Live Performance Show #6
Season 1 Episode 21

The X Factor

Live Performance Show #6
Season 1 Episode 21
Dave Holmes breathed the very same smoke that the final X Factor contestants danced amidst. Photo: FOX

I was there.

Thanks to the show’s PR people, I got to go and see The X Factor in person! Listen, I’ve been in television for a while, and I am accustomed by now to how much smaller things are in real life. But the set is SO SMALL. It’s like a medium-size high school auditorium. But oh, the stars! As I checked in, I saw “CLIVE DAVIS +1” on the PA’s audience list. Isn’t CLIVE DAVIS +1 an unnecessary thing to have on a clipboard? Isn’t that like having “inhale” on your to-do list? Anyway, on my way to my seat, I saw reserved seats for Camille Grammer and Jill Zarin, who I understand are Real Housewives! I feel like I should add more celebrities, so I’m going to make some up: Genie Francis! Kerri Strug! Sinbad! You name them, you would have difficulty proving they weren’t there.

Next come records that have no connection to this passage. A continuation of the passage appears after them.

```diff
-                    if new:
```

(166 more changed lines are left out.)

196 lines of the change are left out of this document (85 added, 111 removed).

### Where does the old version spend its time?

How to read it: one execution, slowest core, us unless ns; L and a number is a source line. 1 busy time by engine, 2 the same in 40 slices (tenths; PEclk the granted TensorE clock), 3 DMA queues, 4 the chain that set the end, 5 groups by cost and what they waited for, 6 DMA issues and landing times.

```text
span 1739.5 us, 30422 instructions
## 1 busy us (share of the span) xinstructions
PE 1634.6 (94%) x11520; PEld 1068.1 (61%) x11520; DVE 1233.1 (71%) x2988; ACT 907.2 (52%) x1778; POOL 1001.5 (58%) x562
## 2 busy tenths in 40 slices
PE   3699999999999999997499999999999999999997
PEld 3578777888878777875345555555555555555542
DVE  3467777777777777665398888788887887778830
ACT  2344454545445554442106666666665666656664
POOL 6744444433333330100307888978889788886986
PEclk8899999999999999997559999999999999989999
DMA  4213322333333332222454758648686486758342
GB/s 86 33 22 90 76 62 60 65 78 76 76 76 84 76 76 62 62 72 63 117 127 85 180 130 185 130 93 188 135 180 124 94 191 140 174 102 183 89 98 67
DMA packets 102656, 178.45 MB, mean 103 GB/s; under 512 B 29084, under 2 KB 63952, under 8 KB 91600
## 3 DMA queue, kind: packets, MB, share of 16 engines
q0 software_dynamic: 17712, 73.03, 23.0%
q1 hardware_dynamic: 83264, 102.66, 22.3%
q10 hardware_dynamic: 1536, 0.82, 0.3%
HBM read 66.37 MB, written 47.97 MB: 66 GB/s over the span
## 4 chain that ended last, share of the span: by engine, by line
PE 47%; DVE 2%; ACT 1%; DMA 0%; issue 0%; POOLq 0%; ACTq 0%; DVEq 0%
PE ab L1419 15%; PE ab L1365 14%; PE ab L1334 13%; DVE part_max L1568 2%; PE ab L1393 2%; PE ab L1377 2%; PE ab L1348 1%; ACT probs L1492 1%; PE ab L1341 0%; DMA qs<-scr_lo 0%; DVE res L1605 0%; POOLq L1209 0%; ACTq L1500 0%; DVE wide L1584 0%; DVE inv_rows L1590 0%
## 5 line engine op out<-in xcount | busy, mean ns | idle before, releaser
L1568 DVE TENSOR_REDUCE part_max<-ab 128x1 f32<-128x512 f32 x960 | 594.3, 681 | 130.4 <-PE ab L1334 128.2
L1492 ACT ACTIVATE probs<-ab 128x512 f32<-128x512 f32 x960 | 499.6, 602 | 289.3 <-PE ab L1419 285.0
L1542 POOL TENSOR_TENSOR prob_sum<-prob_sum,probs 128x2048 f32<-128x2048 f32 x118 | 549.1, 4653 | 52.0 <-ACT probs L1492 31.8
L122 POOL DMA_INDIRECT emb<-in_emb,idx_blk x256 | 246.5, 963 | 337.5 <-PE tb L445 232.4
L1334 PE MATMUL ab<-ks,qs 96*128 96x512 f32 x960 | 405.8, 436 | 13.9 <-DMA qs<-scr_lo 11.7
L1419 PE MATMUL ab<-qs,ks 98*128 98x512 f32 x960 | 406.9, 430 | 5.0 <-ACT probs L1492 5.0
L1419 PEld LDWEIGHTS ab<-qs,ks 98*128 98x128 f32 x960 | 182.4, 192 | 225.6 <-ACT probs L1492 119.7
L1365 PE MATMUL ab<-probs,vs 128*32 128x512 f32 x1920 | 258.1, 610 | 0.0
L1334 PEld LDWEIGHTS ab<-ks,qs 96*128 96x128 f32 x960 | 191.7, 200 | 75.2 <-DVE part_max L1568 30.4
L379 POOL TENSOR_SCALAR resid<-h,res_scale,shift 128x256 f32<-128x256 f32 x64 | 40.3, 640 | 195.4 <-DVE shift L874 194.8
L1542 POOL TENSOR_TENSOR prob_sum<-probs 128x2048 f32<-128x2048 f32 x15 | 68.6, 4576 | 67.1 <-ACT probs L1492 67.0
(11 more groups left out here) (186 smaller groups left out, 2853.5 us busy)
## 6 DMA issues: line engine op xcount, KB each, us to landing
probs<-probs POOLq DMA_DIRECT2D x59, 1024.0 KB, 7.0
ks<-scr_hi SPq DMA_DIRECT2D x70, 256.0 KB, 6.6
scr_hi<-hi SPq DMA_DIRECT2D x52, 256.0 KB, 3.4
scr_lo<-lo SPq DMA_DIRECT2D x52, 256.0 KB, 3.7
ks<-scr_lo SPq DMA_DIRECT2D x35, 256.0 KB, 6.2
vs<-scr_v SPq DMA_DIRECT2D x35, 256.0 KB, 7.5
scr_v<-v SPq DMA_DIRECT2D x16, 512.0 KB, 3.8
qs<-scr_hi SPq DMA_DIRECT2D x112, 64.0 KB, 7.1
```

That the energy in the room never flags is thanks to indefatigable warm-up comic Bill Sindelar, who shouted so much I went and bought myself some lozenges immediately after the show was over. It’s not an easy job, this; you get the sense that he has one of those bombs from Speed attached to his midsection, and if there is a moment that doesn’t sound like a soccer riot, he will explode. But the crowd loves him. They also really do bring their own homemade signs, my favorite of which says simply “Chris Rene: Yay.”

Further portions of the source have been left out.